* [Your task] Where the listing below has a line with "- Busier DMA", write out exactly that line and every line after it, stopping after the line with "- The refill".

* [Data under study]
[Start of Attachment]

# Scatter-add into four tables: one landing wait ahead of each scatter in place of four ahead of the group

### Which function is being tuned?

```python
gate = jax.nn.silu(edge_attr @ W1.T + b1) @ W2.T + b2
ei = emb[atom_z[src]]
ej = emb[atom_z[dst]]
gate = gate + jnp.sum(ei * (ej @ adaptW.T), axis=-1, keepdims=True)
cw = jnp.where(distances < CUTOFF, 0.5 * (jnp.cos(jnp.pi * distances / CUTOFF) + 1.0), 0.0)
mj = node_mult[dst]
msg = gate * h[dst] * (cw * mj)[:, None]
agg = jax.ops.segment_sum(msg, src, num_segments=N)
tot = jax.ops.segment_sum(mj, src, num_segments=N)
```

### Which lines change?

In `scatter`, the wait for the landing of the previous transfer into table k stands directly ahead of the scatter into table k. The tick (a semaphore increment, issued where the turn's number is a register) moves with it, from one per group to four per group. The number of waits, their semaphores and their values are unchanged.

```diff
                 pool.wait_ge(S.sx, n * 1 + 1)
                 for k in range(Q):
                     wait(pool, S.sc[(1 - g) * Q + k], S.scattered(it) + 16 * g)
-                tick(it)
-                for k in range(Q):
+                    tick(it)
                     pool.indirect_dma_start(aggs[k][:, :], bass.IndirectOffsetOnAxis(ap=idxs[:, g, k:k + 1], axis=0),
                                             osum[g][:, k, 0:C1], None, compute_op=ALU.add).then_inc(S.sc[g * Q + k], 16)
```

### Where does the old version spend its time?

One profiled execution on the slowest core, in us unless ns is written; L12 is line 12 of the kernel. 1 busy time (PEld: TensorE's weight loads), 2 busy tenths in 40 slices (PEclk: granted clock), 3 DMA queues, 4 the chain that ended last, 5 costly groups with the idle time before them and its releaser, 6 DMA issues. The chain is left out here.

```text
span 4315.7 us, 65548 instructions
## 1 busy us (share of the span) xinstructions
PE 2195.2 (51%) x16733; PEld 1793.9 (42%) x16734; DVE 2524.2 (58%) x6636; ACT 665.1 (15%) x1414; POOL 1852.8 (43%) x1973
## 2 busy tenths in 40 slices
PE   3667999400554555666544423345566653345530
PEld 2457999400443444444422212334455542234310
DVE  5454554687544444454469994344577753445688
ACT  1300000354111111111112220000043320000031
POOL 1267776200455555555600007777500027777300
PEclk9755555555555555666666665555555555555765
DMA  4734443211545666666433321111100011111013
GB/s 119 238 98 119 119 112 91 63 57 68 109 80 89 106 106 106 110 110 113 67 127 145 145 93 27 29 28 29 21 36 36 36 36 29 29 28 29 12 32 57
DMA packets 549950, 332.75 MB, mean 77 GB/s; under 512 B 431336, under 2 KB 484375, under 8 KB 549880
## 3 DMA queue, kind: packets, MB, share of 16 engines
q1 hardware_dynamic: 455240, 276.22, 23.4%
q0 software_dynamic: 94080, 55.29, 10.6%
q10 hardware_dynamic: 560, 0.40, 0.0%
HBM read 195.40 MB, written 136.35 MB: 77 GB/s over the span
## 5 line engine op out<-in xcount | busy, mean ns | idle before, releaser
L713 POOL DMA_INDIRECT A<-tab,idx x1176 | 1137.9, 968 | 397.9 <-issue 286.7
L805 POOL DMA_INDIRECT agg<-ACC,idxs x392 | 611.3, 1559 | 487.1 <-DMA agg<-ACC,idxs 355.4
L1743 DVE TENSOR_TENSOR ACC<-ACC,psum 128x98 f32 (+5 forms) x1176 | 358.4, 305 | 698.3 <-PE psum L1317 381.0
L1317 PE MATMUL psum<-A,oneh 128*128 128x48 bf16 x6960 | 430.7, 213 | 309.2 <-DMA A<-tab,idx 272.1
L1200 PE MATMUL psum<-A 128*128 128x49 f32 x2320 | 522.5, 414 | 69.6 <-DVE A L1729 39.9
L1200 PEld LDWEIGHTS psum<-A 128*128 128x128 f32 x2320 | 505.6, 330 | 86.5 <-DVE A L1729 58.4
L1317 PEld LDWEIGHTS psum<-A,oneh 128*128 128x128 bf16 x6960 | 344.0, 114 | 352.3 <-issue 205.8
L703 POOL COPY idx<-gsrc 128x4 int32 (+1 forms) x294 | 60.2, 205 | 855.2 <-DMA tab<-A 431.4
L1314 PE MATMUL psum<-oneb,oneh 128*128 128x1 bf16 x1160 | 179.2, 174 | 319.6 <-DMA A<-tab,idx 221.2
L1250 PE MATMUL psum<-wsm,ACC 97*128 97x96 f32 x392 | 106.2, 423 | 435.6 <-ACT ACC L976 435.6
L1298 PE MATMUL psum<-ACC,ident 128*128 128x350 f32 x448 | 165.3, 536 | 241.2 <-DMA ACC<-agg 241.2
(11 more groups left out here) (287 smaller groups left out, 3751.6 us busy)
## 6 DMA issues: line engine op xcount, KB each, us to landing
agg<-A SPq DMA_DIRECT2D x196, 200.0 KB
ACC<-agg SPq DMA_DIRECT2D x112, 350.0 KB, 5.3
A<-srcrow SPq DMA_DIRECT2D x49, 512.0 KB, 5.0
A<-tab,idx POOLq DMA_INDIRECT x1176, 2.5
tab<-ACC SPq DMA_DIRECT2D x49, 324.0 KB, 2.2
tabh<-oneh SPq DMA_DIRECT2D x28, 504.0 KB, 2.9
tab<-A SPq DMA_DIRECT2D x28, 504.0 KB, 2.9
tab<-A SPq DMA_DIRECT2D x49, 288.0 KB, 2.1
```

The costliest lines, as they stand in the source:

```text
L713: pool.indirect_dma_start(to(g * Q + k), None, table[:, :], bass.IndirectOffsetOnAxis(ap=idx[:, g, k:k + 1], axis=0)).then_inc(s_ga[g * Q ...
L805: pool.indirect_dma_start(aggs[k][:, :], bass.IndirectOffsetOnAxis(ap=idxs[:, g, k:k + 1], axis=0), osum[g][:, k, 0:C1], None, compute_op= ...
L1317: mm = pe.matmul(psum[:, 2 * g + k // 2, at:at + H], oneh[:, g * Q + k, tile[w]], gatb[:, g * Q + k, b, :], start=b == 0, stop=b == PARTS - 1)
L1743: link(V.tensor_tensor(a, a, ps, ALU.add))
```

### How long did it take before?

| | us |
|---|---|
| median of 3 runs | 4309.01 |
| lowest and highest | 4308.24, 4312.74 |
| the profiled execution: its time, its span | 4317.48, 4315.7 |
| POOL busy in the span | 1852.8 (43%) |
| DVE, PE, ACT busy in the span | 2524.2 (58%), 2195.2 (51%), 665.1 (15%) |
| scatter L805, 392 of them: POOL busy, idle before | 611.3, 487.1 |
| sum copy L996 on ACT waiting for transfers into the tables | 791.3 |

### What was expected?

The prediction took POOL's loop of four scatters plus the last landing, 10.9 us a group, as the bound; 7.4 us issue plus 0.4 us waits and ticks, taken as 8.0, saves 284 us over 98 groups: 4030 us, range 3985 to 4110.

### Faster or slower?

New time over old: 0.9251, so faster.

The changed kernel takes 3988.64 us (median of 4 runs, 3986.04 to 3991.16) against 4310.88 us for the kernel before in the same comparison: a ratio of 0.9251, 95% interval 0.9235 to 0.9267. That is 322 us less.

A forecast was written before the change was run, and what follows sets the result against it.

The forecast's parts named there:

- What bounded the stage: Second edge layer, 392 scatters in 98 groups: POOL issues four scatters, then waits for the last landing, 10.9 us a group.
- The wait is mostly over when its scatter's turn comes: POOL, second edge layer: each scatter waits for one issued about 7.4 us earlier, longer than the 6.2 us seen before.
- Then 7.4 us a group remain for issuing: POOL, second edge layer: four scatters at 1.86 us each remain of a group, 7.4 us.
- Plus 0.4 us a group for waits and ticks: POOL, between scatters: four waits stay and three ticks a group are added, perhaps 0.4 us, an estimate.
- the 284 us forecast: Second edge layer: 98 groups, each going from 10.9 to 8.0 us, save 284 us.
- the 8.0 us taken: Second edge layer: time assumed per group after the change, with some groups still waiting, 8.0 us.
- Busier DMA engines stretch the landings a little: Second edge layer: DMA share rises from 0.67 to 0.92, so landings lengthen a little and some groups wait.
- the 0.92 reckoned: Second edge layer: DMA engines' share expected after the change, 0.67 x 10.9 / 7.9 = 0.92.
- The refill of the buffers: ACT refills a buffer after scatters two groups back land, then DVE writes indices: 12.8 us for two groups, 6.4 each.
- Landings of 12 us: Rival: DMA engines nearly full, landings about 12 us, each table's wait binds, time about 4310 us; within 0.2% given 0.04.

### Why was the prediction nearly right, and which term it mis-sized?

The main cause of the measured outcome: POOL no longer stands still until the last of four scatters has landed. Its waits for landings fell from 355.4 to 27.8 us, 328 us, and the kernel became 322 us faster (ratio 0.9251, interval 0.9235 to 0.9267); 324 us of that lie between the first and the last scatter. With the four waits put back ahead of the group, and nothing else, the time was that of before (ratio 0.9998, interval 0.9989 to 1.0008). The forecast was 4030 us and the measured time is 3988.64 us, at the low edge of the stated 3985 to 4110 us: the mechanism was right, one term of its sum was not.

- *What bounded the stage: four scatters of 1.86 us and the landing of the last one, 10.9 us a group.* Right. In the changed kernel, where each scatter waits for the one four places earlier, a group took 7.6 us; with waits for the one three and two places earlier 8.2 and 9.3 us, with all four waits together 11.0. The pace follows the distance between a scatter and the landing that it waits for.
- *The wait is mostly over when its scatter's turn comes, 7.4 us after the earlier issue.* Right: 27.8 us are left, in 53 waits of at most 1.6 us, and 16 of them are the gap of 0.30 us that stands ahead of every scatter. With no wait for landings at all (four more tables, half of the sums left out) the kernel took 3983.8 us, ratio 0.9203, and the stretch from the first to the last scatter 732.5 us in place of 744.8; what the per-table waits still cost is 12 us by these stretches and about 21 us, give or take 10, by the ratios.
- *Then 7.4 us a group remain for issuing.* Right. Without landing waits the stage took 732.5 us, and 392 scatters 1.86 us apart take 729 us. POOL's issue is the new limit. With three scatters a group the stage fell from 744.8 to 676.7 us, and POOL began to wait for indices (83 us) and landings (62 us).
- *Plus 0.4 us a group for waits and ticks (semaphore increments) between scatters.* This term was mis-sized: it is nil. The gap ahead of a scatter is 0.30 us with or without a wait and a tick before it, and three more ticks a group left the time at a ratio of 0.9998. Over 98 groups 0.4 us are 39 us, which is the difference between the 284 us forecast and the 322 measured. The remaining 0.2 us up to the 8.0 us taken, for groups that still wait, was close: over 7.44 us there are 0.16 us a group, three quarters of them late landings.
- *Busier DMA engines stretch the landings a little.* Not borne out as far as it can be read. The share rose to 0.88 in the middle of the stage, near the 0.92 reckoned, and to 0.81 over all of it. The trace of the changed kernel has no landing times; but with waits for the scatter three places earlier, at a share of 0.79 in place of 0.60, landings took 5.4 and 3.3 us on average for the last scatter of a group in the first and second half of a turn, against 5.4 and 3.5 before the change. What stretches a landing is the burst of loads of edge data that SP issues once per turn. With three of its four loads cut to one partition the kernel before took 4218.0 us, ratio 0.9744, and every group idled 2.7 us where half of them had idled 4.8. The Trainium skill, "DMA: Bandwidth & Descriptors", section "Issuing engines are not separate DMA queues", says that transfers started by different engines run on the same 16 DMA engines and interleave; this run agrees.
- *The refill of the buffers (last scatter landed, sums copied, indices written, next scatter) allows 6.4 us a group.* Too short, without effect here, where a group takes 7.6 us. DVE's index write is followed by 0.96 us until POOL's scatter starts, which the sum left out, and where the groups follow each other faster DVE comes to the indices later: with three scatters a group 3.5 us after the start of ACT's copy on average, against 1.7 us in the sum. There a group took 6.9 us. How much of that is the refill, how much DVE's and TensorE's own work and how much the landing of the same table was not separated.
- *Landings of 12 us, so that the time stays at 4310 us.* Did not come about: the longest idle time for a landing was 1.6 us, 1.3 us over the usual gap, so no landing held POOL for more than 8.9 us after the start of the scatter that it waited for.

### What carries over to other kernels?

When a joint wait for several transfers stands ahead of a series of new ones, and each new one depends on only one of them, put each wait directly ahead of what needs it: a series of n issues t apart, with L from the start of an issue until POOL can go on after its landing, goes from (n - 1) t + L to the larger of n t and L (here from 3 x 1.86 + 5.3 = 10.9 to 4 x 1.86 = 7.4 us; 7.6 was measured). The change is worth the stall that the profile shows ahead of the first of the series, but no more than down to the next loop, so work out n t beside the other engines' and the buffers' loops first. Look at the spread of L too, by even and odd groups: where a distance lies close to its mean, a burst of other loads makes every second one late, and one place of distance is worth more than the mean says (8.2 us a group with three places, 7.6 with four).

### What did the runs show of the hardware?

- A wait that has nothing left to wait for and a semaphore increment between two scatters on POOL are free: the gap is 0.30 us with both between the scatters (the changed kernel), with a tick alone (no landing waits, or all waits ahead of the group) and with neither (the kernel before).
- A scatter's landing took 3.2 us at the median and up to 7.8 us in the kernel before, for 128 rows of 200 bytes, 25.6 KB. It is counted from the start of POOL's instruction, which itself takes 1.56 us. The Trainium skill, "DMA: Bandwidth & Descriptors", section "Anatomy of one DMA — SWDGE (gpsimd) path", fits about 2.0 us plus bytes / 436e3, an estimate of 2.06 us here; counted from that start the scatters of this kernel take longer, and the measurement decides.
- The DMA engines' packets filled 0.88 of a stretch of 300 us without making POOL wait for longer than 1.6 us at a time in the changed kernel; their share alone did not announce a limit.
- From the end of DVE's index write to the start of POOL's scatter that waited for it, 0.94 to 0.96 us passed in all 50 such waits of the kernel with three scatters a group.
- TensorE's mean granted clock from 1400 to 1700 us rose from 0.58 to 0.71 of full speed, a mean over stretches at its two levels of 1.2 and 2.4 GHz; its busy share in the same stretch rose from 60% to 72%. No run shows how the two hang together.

[End of Attachment]

* [Answer space]
- Busier DMA engines stretch the landings a little: Second edge layer: DMA share rises from 0.67 to 0.92, so landings lengthen a little and some groups wait.
- the 0.92 reckoned: Second edge layer: DMA engines' share expected after the change, 0.67 x 10.9 / 7.9 = 0.92.
- The refill of the buffers: ACT refills a buffer after scatters two groups back land, then DVE writes indices: 12.8 us for two groups, 6.4 each.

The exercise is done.